Diesen Sommer gab es einen Notfall. Eine junge, in Deutschland aufgewachsene Libanesin befürchtete, ihr Vater könne sie umbringen – er hatte ihr Tagebuch gelesen und bezweifelte ihre Jungfräulichkeit. Weltzien versuchte, das Mädchen zu schützen und mit der Familie zu verhandeln - mit Hilfe eines islamischen Scheichs. Leider vergebens. Das Mädchen kehrte irgendwann zu seiner Familie zurück. Der Vater ermordete sie und ihre Mutter.

Ehrenmord zum Thema machen

"Unsere kirchlichen Sozialprojekte müssen sich mehr mit dieser Problematik befassen," sagt Weltzien. So versucht die evangelische Gemeinde nicht nur bei Einzelfällen zu helfen, sondern auch mit Geldmitteln aus Deutschland libanesische Frauenorganisationen zu unterstützen. Im Herbst plant Weltzien zudem einen offenen Abend, in dem sich libanesische Vertreter der christlichen und muslimischen Religionsgemeinschaften zum Thema Ehrenmord äußern.

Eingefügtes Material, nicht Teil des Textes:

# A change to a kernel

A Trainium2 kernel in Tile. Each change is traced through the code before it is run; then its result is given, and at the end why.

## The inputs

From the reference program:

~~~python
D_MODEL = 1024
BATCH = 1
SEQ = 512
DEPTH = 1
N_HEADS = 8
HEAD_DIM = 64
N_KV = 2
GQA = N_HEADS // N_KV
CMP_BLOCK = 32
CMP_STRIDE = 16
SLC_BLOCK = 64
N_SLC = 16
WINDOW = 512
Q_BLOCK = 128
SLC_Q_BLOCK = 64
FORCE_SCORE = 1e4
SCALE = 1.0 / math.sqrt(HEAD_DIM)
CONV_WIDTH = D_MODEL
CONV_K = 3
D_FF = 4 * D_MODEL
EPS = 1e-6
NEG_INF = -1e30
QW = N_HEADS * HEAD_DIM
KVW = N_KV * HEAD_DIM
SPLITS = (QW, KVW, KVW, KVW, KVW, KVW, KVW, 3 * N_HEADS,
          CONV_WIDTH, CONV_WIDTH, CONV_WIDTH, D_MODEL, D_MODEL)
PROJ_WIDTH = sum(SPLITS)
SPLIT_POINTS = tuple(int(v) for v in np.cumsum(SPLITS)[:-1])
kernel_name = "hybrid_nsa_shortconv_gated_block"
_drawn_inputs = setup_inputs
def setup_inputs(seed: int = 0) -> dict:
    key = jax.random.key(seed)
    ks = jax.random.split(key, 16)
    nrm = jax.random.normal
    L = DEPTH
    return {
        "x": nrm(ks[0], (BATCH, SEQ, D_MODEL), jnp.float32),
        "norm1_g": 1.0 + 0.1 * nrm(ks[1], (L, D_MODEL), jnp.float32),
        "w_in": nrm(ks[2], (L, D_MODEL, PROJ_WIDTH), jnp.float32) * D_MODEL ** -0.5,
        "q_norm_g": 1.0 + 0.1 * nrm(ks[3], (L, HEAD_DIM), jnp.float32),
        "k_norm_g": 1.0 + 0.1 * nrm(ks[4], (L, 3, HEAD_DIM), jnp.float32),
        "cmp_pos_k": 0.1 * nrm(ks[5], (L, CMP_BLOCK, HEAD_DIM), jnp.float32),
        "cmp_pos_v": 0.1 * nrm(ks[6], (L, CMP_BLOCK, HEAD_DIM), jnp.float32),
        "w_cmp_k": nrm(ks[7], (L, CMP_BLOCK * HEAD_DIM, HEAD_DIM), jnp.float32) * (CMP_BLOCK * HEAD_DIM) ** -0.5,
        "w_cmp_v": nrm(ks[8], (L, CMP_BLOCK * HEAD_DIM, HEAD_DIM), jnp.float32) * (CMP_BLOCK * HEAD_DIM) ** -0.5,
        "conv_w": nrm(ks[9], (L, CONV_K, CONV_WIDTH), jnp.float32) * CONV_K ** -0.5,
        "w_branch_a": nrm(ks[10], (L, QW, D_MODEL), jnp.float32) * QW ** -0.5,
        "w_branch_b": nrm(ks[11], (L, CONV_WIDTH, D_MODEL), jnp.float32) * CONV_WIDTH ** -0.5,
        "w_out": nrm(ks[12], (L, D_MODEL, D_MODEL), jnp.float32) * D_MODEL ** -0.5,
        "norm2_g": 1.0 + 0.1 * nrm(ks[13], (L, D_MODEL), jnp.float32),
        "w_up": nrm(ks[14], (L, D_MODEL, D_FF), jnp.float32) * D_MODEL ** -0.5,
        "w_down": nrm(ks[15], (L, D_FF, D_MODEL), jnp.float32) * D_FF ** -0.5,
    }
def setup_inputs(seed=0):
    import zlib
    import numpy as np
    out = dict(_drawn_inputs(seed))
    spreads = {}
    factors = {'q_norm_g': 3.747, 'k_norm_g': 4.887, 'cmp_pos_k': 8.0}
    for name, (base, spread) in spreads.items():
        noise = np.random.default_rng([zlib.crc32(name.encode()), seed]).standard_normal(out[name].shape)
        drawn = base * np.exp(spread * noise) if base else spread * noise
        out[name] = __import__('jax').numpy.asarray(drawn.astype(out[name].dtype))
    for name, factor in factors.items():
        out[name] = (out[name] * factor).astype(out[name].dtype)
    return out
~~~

"Natürlich bin ich manchmal total verzweifelt," gesteht die Pfarrerin. Außer den menschlichen Schicksalen und den Diskrepanzen zwischen arm und reich berührt sie auch, wie nachlässig die Libanesen mit der Natur umgehen. "Für Geld werden Berge abgebaut, alte Häuser abgerissen – wer Geld hat, hat die Macht."

Doch sie findet, es sei nicht ganz aussichtslos. "Von dem erwähnten Härtefall einmal abgesehen, gelingt es uns oft zu helfen," meint sie. Dabei spiele die gesamte Gemeinde eine Rolle – zum Beispiel der junge libanesische Hausmeister, der in Deutschland aufgewachsen ist. "Junge Deutsch-Libanesen kommen inzwischen oft zu ihm, wenn sie Hilfe brauchen."

Therapeutin und Seelsorgerin

Die Gemeinde als Ausgangspunkt für das Aktivwerden in der libanesischen Gesellschaft? "Ja, ich sehe das so," meint Weltzien. Libanesen, Deutsche und Ausländer kommen hier zusammen – zur Bastelgruppe, die es nirgendwo sonst gibt. Zum Singen und Diskutieren. Zur Tanztherapie, die Weltzien seit ein paar Monaten anbietet. "Eigentlich könnte ich hier als Vollzeittherapeutin arbeiten," sagt sie.

Für viele – wie die Deutsch-Libanesen, aber auch vereinsamte alte deutsche Frauen, die hier in Armut leben – ist die deutsche Gemeinde die einzige Anlaufstelle. Und für Weltzien ist es wichtig, sich auf allen Ebenen engagieren zu können – sei es kreativ beim Vorbereiten des Weihnachtsbazars oder seelsorgerisch als Pfarrerin in der Kirche und im Sozialdienst.

Die evangelische Gemeinde ist zweifelsohne wichtig, für Deutsche und für Libanesen. Doch die finanzielle Unterstützung durch die Landeskirchen in Deutschland ist in den letzten Jahren immer mehr zurückgegangen. Bereits vor dem Amtsantritt der Weltziens hatte die Gemeindeversammlung in Beirut beschlossen, durch den Ausbau des Gemeindehauses Privatwohnungen zu bauen und gewinnbringend zu vermieten – aus den Mieteinnahmen soll sich dann zukünftig die Gemeinde selbst finanzieren.

Uwe Weltzien war maßgeblich an der Durchführung der Bauphase beteiligt und kümmerte sich um die Vermietung der Wohnungen. "Das ging ganz schnell – inzwischen haben wir 20 Leute auf der Warteliste," erläutert die Pfarrerin. Doch die Kredite müssen noch zurückgezahlt werden, bevor das Geld endlich in die Gemeindearbeit fließen kann.

"Bis dahin müssen wir noch um Spendengelder kämpfen," erzählt Weltzien – auch das gehört zu den vielfältigen Aufgaben einer Auslandspfarrerin. Aber wenn der Stress wieder einmal zu groß zu werden droht, geht sie einfach an die Corniche, blickt auf das Meer oder hinüber zu den Bergen, und der Libanon ist wieder so, wie sie ihn liebt – einfach schön.